Но удивительное явление – эти столетние ведьмы ни единого слова не говорят про Ивана Павловича, или Палыча, как они его с любовью кличут между собой. Чем-то обаял их этот неубиваемый временем дед, бодро вышагивающий со ступеней крыльца. Сам Жмуркин мал ростом, худощав, седой как лунь, с постоянно слезящимися глазами и хлюпающим носом. Но вопреки внешней неказистости, дремлет в нем великая харизма гения. Окинет дед веселым взглядом сплетниц, взмахнет палкой и гаркнет на всю мать:
– Здорово, галки неугомонные! Снова лясы точите на страх всем соседям? А ежели стрихнину вам в семки наподдам!? А как смотрите на то, что оболью вам лавку валерьянкой – коты сбегутся лавку метить, а их метки, ой, какие вонючие. Смотрите мне, со мной разговор короткий. Хвосты поджать, ладошки на мандошки, а когти на локти!
И все! Молчат как партизаны при обходе немцев, пикнуть бояться. А со мной – иной разговор! Точнее, даже не разговор, а презрительное молчание и плевок в спину.

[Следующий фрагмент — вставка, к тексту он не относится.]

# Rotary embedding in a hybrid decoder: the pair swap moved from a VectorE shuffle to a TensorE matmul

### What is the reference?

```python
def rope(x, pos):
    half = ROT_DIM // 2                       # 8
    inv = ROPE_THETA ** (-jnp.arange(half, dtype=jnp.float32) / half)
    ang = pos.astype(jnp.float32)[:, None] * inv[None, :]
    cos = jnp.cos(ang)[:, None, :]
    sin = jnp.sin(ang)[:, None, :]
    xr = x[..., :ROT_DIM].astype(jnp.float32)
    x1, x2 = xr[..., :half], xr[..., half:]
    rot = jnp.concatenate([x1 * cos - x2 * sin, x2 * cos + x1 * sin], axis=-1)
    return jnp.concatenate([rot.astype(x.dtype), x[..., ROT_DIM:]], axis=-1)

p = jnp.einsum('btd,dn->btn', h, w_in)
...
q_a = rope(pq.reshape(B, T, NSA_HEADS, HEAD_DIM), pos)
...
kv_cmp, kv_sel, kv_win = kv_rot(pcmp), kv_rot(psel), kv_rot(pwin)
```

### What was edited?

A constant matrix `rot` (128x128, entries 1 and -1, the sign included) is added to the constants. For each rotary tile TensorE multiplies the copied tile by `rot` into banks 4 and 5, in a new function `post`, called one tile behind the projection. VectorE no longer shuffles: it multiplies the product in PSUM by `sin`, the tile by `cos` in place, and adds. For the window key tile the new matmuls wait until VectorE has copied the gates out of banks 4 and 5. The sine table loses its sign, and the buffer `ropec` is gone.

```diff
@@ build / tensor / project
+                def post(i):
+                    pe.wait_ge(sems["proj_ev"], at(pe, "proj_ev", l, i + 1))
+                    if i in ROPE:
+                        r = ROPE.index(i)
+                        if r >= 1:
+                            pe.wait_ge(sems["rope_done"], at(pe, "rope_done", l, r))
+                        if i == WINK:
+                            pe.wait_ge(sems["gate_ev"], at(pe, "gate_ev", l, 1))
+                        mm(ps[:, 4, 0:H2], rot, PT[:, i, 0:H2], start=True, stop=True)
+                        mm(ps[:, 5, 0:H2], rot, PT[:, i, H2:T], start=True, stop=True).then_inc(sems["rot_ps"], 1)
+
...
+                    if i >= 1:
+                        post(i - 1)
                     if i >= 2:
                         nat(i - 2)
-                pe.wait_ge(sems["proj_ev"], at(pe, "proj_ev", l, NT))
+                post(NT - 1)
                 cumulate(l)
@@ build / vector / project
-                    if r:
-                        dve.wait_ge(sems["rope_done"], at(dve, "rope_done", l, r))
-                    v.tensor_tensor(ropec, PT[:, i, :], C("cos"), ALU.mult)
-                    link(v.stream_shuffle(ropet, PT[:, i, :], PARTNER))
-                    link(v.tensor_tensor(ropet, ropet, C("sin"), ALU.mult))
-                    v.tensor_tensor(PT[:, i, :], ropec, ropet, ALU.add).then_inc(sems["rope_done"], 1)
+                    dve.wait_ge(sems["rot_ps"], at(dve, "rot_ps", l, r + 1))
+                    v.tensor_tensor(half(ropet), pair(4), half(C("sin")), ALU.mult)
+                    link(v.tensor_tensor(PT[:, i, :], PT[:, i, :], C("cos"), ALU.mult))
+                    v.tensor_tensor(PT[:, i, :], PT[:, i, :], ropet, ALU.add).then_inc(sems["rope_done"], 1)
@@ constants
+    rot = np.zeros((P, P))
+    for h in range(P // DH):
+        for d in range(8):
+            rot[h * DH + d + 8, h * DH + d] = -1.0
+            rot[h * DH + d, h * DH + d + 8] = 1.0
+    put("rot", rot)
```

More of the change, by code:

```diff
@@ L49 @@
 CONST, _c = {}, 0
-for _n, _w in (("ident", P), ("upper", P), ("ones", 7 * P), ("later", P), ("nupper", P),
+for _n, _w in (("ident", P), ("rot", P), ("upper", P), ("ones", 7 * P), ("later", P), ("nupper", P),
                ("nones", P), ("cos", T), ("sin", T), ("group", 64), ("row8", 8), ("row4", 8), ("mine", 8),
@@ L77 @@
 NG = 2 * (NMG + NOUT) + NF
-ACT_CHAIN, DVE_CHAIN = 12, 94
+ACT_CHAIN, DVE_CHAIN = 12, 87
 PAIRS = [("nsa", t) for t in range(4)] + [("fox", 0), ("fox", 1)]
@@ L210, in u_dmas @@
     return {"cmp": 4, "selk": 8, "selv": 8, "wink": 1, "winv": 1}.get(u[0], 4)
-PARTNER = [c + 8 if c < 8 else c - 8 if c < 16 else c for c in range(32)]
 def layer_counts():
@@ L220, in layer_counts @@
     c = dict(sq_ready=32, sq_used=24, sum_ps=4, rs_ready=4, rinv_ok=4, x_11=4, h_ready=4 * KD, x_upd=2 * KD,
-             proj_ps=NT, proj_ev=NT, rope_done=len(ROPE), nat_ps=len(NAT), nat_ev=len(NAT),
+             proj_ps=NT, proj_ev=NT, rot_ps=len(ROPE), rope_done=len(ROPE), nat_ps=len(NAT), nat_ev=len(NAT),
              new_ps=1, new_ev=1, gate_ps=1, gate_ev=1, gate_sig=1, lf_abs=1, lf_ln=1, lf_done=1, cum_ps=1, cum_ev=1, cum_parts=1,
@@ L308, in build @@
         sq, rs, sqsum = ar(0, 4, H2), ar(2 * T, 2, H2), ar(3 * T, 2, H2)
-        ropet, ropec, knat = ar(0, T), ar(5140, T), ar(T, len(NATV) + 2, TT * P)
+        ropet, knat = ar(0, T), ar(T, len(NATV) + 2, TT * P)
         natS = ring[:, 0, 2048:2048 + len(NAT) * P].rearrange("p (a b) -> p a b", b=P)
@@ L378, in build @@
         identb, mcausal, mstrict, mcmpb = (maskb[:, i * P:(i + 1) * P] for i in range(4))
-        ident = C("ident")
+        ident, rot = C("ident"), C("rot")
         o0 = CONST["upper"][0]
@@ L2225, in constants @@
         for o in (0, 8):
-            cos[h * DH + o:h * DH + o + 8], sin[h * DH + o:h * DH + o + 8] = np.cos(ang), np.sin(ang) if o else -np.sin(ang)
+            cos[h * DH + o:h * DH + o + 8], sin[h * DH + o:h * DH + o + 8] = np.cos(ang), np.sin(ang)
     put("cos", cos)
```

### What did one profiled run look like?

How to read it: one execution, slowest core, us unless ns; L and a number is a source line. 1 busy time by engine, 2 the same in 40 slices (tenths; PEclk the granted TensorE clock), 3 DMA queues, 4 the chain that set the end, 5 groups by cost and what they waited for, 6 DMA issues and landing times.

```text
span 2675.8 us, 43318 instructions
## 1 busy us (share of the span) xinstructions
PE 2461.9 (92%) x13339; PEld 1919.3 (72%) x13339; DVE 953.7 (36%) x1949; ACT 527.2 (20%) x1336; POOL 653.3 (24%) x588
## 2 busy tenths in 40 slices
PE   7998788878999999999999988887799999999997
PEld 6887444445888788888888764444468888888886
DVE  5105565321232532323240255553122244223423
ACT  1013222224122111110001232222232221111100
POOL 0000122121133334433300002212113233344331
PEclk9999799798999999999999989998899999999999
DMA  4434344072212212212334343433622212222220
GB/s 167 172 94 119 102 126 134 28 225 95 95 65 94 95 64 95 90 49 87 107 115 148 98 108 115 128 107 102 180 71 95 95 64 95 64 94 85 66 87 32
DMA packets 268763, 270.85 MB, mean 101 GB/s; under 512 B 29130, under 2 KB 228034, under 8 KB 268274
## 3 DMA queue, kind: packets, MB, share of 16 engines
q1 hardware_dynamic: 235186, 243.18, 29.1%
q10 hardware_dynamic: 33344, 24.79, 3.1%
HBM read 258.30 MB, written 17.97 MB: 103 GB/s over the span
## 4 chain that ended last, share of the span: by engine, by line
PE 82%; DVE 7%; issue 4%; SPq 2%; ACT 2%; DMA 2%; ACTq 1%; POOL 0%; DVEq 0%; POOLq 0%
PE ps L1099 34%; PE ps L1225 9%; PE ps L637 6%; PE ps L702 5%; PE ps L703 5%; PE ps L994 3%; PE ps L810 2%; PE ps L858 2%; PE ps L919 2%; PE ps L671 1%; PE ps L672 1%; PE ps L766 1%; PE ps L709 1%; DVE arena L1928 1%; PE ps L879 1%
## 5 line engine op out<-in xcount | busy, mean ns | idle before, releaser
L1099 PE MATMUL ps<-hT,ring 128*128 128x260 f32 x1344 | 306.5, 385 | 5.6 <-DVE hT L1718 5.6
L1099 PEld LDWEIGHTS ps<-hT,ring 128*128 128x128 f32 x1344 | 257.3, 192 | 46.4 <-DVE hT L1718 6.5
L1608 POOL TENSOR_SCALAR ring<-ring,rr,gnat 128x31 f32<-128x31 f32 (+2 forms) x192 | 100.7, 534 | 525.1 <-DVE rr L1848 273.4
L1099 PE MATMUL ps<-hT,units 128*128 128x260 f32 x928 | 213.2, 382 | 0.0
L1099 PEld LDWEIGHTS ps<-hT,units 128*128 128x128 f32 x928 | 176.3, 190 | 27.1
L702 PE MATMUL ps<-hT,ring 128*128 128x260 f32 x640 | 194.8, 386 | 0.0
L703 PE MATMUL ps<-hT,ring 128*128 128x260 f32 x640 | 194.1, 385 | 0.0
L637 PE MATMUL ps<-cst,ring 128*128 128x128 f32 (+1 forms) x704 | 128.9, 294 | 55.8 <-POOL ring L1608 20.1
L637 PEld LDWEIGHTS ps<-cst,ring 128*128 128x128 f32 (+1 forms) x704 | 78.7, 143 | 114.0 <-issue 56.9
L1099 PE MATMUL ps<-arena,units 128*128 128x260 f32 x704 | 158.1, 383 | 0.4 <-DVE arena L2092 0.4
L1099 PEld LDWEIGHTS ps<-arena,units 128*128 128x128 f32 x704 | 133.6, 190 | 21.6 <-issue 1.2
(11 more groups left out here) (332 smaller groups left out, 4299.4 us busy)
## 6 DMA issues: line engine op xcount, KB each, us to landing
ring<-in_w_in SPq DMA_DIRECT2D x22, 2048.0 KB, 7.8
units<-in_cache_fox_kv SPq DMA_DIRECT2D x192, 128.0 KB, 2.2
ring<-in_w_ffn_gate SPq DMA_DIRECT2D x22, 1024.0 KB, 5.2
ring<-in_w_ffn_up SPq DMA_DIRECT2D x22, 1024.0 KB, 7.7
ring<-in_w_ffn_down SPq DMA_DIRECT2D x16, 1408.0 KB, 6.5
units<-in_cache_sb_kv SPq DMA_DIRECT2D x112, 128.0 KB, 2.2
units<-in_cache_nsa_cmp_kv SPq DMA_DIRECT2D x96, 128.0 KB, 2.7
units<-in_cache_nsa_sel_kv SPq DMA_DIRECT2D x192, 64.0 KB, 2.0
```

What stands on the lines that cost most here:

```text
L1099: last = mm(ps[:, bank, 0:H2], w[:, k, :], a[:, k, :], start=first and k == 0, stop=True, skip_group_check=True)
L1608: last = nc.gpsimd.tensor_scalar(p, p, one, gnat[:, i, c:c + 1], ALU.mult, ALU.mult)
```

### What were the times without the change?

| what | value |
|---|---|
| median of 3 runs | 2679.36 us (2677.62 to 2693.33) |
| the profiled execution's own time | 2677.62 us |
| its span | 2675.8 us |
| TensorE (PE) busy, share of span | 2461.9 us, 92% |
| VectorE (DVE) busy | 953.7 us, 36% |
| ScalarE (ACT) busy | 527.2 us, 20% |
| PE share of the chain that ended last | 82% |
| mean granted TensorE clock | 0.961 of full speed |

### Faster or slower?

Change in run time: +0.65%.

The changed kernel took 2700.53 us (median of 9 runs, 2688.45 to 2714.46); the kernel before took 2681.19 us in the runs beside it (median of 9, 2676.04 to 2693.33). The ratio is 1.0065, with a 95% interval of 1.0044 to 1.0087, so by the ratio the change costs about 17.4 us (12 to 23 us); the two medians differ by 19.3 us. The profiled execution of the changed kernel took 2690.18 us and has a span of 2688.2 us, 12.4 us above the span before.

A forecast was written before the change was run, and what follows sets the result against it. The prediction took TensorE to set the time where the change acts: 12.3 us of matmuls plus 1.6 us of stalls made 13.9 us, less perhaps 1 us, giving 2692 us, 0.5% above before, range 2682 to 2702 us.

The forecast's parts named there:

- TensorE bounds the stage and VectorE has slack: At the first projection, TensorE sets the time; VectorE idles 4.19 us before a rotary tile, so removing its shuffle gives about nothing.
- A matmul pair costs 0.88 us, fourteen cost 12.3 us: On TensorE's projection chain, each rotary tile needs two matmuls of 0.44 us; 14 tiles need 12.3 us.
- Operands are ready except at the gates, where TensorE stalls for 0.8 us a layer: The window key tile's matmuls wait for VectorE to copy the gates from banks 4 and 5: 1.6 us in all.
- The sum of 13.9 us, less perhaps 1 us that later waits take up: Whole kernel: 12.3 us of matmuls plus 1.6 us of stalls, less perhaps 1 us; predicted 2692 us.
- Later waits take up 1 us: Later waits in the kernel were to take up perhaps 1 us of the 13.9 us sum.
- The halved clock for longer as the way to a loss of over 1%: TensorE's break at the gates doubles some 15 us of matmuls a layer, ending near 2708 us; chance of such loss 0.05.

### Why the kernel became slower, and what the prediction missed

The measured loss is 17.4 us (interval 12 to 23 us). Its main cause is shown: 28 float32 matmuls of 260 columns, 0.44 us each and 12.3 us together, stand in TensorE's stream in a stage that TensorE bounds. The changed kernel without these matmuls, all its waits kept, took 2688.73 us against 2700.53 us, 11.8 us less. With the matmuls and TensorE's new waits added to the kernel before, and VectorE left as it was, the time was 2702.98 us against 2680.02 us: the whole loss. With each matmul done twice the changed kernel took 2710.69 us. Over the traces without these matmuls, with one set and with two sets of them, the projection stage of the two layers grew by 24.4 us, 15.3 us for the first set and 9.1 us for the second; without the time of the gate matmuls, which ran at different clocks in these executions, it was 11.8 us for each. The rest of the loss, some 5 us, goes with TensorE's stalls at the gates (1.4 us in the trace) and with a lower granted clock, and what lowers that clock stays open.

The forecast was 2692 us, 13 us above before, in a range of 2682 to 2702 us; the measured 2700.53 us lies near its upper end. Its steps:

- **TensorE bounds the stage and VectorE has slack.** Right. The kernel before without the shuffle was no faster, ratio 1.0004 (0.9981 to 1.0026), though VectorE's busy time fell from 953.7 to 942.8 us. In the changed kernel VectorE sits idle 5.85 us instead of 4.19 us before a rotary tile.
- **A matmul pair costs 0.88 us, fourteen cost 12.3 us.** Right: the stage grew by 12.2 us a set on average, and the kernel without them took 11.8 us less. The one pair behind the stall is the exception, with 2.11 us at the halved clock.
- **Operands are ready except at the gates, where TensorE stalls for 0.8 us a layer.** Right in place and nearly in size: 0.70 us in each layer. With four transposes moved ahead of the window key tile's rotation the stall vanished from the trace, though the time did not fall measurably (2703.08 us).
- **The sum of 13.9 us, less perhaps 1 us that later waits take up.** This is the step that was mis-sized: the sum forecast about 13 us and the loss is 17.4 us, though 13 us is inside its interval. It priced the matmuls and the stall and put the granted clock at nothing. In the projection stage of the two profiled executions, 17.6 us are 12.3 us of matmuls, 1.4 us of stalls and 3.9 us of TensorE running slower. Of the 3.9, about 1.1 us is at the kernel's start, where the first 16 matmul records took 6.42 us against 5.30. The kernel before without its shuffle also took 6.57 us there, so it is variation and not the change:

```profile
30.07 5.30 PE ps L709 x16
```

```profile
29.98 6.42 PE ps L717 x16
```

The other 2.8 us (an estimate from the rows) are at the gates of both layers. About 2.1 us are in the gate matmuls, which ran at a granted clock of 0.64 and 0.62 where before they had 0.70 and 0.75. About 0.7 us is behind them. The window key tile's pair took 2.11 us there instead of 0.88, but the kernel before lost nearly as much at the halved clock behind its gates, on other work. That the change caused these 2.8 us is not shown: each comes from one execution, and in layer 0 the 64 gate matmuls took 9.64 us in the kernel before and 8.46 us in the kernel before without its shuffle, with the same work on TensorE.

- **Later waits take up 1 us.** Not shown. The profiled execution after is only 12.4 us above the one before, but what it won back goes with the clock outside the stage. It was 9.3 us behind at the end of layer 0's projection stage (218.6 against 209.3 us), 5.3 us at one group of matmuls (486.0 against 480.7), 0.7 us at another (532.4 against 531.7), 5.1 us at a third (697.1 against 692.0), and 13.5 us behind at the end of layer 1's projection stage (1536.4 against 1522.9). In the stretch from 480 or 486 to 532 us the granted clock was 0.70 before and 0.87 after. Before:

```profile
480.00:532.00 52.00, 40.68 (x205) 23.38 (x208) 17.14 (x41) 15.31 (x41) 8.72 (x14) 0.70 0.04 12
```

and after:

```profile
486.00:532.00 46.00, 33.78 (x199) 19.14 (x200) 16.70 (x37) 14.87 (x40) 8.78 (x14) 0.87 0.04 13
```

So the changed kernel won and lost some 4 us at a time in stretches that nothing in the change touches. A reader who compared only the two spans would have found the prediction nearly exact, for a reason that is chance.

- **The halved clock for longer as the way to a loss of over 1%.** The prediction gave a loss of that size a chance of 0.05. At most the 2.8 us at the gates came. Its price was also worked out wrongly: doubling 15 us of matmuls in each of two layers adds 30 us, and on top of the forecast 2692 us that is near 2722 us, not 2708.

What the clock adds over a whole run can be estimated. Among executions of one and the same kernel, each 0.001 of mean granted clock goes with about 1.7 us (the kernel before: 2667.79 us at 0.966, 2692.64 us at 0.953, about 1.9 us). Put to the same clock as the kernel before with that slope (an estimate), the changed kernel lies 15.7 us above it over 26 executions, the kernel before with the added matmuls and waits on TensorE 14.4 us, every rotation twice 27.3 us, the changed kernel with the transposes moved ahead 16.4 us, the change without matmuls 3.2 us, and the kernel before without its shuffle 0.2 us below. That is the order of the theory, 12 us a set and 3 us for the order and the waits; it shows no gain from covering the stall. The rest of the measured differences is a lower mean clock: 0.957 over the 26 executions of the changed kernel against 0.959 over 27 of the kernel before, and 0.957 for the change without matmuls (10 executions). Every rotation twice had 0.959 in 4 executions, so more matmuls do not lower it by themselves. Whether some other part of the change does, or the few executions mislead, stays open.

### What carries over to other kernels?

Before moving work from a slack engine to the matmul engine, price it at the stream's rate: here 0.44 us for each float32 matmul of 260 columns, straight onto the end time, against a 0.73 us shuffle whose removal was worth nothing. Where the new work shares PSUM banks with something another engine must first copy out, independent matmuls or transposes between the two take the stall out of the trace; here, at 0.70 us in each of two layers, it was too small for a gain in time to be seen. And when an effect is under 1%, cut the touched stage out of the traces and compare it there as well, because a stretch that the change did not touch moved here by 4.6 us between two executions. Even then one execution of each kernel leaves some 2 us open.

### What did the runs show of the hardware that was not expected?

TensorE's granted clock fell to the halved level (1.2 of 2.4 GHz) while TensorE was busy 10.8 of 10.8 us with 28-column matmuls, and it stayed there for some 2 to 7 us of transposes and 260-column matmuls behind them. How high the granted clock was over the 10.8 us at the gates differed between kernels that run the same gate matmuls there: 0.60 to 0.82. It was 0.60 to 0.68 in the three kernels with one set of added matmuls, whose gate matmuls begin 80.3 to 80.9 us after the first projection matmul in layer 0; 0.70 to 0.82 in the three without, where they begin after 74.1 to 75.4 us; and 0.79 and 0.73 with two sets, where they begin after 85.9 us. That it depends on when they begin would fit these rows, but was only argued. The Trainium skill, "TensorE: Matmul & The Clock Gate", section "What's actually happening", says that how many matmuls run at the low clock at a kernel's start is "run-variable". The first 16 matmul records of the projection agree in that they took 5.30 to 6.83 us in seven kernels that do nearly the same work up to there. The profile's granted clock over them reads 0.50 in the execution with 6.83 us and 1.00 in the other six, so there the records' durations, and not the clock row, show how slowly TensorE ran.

Со мной эта стая зубастых овчарок образцово-показательно не здоровается в ответ. А попробуй сам не поздороваться – сгноят во цвете младых лет, в асфальт закатают. И все бабки умолкают или тихо шепчутся, пока я в подъезд не зайду. Для них я все равно ненавистный сосед, бросающий бычки и писающий в подъезде, даже если я этого никогда не делал. Да какое «делал», даже в мыслях не было! Но Жмуркин – дело другое. И выправка у него всегда гордая, и этаж ближе к небу. Живет этот старый генерал на последнем этаже и в ус не дует. Командует всеми направо и налево, радуется преклонным летам. Вашего покорного слугу периодически вызывает к себе, даже если у меня катастрофически нет времени. Но с Палычем спорить себе дороже. Лучше смириться и вызвать лифт.